TASK REQUIREMENTS =>
Scan the lines below for the string "else" and copy every one that has it.

START RECORD EXCERPTS

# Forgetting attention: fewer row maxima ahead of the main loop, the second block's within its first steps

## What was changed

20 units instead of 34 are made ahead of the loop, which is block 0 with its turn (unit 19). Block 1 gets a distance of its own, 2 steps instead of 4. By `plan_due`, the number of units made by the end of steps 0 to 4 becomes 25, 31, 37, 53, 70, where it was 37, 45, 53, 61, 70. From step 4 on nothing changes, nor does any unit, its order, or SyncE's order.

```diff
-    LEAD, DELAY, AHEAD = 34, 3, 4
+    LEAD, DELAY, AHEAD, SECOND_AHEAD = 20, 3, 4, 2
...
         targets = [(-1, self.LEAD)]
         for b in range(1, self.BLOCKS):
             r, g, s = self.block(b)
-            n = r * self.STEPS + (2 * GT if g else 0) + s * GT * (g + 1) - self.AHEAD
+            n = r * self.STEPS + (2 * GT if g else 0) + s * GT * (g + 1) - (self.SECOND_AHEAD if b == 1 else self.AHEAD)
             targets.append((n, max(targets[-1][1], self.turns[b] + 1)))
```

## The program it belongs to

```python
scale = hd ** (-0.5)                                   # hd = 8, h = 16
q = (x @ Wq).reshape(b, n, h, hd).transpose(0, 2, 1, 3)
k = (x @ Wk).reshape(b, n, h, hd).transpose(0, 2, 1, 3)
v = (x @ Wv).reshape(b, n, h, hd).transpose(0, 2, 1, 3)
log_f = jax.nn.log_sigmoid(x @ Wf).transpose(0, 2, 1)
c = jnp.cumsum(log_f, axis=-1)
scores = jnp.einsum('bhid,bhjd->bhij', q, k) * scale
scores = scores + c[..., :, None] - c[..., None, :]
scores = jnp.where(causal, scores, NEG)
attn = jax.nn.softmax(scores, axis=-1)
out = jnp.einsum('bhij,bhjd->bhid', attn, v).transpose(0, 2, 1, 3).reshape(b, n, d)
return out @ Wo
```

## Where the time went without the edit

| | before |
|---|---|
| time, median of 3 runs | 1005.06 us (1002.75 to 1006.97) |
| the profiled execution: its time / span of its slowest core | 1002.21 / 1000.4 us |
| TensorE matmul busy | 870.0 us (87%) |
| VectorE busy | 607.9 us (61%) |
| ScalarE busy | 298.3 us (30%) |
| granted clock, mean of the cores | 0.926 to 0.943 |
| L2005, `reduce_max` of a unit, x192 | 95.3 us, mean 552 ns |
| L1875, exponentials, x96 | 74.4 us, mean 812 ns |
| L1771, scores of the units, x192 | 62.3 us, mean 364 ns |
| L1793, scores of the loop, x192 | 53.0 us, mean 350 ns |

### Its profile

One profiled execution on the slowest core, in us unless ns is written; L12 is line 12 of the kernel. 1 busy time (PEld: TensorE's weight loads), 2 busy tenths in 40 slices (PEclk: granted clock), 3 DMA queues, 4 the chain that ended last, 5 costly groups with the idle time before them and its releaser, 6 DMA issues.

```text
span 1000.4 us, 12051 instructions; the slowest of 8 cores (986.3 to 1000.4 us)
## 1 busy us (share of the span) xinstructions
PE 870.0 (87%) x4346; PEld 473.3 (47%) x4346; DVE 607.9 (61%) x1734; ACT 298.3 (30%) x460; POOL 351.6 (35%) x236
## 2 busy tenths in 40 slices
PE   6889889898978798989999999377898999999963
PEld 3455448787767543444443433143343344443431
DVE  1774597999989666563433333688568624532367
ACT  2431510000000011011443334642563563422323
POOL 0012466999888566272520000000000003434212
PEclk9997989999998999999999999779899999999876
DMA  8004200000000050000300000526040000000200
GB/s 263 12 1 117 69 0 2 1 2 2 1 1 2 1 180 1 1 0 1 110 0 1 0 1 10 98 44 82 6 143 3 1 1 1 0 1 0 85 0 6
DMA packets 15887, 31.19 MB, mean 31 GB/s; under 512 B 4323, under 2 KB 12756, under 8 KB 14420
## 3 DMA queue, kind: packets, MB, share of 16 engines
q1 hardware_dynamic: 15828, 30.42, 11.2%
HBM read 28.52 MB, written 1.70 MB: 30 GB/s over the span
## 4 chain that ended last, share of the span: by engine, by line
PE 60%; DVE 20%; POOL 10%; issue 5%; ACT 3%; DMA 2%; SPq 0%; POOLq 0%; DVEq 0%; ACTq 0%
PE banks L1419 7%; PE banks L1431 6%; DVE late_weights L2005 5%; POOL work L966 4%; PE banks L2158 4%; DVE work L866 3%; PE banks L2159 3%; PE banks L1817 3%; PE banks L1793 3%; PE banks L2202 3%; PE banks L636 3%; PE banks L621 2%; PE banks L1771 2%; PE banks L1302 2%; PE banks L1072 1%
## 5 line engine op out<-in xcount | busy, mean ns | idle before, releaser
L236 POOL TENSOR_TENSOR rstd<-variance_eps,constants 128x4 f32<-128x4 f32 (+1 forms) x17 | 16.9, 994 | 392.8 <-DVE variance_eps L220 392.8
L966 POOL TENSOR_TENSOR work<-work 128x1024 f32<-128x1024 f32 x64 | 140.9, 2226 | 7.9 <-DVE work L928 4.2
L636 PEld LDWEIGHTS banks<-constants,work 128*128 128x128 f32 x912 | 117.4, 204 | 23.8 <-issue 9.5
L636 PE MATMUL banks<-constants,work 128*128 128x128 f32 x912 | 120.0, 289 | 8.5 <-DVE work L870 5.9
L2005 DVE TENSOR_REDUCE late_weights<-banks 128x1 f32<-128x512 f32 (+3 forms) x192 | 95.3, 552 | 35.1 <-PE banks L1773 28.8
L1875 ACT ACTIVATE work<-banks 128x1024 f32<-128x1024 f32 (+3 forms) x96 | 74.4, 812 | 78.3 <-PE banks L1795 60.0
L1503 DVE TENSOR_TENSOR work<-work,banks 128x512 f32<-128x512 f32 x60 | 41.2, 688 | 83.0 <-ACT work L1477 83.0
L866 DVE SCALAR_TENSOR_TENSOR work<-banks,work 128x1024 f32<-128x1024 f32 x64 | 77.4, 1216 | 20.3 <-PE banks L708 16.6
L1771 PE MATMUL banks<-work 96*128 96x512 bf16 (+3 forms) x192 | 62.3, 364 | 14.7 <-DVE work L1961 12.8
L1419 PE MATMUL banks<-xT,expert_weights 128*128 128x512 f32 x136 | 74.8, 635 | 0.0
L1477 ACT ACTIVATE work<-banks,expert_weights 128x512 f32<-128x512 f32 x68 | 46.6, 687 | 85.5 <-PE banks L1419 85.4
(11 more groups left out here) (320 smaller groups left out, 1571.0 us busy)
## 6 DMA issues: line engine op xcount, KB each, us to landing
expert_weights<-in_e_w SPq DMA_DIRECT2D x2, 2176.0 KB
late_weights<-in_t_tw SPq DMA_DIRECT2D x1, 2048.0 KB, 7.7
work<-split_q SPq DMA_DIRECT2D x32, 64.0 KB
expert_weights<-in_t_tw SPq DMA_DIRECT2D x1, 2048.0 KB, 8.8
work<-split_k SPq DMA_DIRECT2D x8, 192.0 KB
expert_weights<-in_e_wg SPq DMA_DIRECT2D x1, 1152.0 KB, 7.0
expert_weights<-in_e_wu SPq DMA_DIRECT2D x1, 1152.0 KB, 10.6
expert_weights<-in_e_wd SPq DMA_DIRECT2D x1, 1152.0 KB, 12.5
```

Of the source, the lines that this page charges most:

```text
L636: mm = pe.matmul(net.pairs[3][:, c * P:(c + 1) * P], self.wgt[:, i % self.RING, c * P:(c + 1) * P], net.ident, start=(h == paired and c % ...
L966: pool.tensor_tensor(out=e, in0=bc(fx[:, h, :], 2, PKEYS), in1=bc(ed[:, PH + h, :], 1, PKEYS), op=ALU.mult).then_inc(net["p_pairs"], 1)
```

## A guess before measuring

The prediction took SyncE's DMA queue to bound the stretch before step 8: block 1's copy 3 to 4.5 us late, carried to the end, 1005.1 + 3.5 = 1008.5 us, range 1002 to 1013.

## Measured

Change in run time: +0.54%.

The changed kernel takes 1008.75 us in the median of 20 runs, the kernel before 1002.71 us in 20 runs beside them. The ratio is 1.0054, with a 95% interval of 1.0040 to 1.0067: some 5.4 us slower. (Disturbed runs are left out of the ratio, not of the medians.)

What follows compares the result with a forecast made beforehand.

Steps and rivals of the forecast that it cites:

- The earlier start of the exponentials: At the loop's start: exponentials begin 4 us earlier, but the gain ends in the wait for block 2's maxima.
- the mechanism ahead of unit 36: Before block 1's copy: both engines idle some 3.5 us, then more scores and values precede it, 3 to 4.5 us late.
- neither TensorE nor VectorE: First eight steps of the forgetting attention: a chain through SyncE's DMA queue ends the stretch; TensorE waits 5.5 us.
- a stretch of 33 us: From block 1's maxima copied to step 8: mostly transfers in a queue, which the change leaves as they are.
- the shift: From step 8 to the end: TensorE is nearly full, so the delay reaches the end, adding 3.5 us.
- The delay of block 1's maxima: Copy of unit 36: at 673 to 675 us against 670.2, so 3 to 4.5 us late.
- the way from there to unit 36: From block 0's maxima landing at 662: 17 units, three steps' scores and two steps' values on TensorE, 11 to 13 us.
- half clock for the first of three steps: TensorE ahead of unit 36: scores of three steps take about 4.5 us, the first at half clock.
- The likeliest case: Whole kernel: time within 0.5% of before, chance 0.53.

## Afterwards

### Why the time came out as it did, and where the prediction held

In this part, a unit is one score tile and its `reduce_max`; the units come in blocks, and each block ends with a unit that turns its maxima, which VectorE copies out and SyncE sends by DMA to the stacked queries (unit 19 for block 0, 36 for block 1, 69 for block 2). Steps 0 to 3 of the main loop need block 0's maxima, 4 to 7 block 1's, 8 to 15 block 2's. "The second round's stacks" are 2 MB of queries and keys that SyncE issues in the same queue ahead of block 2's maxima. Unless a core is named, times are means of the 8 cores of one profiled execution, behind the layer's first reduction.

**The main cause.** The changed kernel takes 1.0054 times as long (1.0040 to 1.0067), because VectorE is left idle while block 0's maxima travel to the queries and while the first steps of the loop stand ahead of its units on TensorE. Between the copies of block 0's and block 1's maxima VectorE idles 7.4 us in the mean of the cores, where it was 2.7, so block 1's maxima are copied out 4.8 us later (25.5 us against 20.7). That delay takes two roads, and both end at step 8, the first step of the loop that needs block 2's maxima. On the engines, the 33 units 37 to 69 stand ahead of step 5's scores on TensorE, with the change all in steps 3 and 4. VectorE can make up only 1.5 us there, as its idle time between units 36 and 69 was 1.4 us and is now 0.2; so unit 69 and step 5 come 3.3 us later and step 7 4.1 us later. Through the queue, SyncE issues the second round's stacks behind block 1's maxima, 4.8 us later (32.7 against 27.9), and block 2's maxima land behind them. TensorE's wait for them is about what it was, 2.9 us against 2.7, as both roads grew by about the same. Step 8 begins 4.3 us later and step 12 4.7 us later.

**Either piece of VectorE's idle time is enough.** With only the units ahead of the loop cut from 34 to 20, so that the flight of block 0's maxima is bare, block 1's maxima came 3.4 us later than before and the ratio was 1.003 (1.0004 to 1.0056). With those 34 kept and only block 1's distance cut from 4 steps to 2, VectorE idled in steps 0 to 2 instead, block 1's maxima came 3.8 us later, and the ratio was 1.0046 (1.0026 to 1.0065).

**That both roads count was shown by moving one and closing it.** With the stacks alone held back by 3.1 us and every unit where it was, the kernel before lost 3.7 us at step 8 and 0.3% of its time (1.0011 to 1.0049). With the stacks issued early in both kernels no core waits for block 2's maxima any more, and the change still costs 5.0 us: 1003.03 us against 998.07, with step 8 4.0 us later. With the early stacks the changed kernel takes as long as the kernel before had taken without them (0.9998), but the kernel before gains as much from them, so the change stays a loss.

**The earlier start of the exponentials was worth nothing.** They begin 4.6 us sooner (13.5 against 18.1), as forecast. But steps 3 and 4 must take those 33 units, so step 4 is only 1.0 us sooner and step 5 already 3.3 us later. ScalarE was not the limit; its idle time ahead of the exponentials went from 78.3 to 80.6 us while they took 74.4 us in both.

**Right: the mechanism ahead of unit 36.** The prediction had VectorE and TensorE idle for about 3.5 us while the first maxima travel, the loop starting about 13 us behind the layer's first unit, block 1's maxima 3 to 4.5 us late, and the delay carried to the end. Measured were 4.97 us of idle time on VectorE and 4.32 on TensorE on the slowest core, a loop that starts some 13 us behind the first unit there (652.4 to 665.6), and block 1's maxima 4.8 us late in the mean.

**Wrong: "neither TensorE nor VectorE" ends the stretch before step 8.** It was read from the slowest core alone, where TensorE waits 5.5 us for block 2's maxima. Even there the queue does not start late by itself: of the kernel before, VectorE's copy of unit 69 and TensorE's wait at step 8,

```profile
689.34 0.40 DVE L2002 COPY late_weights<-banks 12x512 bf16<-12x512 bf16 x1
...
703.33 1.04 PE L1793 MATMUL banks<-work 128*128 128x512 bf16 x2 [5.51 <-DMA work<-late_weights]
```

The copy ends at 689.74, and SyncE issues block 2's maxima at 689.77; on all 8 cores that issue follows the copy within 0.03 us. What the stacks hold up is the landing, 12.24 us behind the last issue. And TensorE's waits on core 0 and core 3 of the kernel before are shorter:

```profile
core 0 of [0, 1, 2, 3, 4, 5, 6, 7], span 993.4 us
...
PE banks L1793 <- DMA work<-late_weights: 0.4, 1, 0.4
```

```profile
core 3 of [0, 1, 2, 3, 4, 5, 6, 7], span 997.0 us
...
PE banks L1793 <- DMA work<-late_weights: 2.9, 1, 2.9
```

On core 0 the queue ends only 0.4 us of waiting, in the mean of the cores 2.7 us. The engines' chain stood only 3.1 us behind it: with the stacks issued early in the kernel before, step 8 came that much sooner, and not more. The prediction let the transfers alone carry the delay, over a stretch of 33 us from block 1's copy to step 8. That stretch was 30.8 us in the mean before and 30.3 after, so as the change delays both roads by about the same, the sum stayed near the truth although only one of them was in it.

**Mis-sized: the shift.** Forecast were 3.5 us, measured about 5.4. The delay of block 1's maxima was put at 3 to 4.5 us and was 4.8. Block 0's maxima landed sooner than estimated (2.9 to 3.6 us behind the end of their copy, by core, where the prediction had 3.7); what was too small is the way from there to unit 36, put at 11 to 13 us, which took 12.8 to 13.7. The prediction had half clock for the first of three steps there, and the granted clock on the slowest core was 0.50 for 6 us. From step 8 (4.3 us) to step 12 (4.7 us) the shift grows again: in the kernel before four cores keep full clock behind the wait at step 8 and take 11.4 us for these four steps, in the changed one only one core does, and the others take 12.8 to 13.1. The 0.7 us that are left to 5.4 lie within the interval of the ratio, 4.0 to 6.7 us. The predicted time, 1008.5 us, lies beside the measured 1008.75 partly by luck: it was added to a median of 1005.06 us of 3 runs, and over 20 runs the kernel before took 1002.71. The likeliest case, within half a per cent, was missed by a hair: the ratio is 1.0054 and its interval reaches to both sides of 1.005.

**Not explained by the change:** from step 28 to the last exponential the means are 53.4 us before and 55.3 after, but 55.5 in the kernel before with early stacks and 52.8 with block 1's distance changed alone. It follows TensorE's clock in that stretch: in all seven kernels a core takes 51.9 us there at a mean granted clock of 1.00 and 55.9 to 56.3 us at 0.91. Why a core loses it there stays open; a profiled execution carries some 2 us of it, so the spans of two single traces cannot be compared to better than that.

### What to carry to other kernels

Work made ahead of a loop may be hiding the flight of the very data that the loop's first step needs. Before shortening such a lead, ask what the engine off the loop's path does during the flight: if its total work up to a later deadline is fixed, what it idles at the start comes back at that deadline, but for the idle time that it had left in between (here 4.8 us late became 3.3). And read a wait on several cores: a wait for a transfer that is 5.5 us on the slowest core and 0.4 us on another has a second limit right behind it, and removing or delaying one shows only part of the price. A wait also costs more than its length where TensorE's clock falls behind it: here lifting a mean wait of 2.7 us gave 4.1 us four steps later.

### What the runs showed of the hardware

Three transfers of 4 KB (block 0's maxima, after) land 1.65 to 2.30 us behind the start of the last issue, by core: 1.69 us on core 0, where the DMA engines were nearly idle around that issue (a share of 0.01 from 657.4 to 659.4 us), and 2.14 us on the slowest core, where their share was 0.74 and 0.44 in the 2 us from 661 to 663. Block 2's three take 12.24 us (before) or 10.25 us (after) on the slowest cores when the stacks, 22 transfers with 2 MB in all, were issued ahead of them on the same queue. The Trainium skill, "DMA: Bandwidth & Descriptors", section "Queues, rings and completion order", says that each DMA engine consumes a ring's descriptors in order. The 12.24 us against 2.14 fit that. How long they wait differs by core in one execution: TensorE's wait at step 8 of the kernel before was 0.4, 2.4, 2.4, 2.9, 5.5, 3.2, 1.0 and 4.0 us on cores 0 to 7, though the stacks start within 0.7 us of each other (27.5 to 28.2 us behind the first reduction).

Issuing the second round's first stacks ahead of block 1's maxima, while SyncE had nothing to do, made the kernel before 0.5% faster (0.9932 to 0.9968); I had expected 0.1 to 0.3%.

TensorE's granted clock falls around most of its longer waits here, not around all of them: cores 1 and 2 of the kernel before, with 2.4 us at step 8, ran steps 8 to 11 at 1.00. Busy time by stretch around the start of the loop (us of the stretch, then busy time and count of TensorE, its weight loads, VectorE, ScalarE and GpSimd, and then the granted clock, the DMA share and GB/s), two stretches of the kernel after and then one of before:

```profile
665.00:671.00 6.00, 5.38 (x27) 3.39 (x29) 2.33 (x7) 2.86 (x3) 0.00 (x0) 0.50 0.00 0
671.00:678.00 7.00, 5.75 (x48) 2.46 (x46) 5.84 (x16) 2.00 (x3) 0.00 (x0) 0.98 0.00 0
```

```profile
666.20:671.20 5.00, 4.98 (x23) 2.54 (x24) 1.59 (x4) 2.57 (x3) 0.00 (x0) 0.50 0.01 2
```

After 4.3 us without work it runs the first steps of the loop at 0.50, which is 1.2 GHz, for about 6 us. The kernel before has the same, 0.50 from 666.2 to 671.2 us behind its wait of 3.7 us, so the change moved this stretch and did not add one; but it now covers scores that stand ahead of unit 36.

END RECORD EXCERPTS

RESULT OF THE TASK =>
-            n = r * self.STEPS + (2 * GT if g else 0) + s * GT * (g + 1) - self.AHEAD
+            n = r * self.STEPS + (2 * GT if g else 0) + s * GT * (g + 1) - (self.SECOND_AHEAD if b == 1 else self.AHEAD)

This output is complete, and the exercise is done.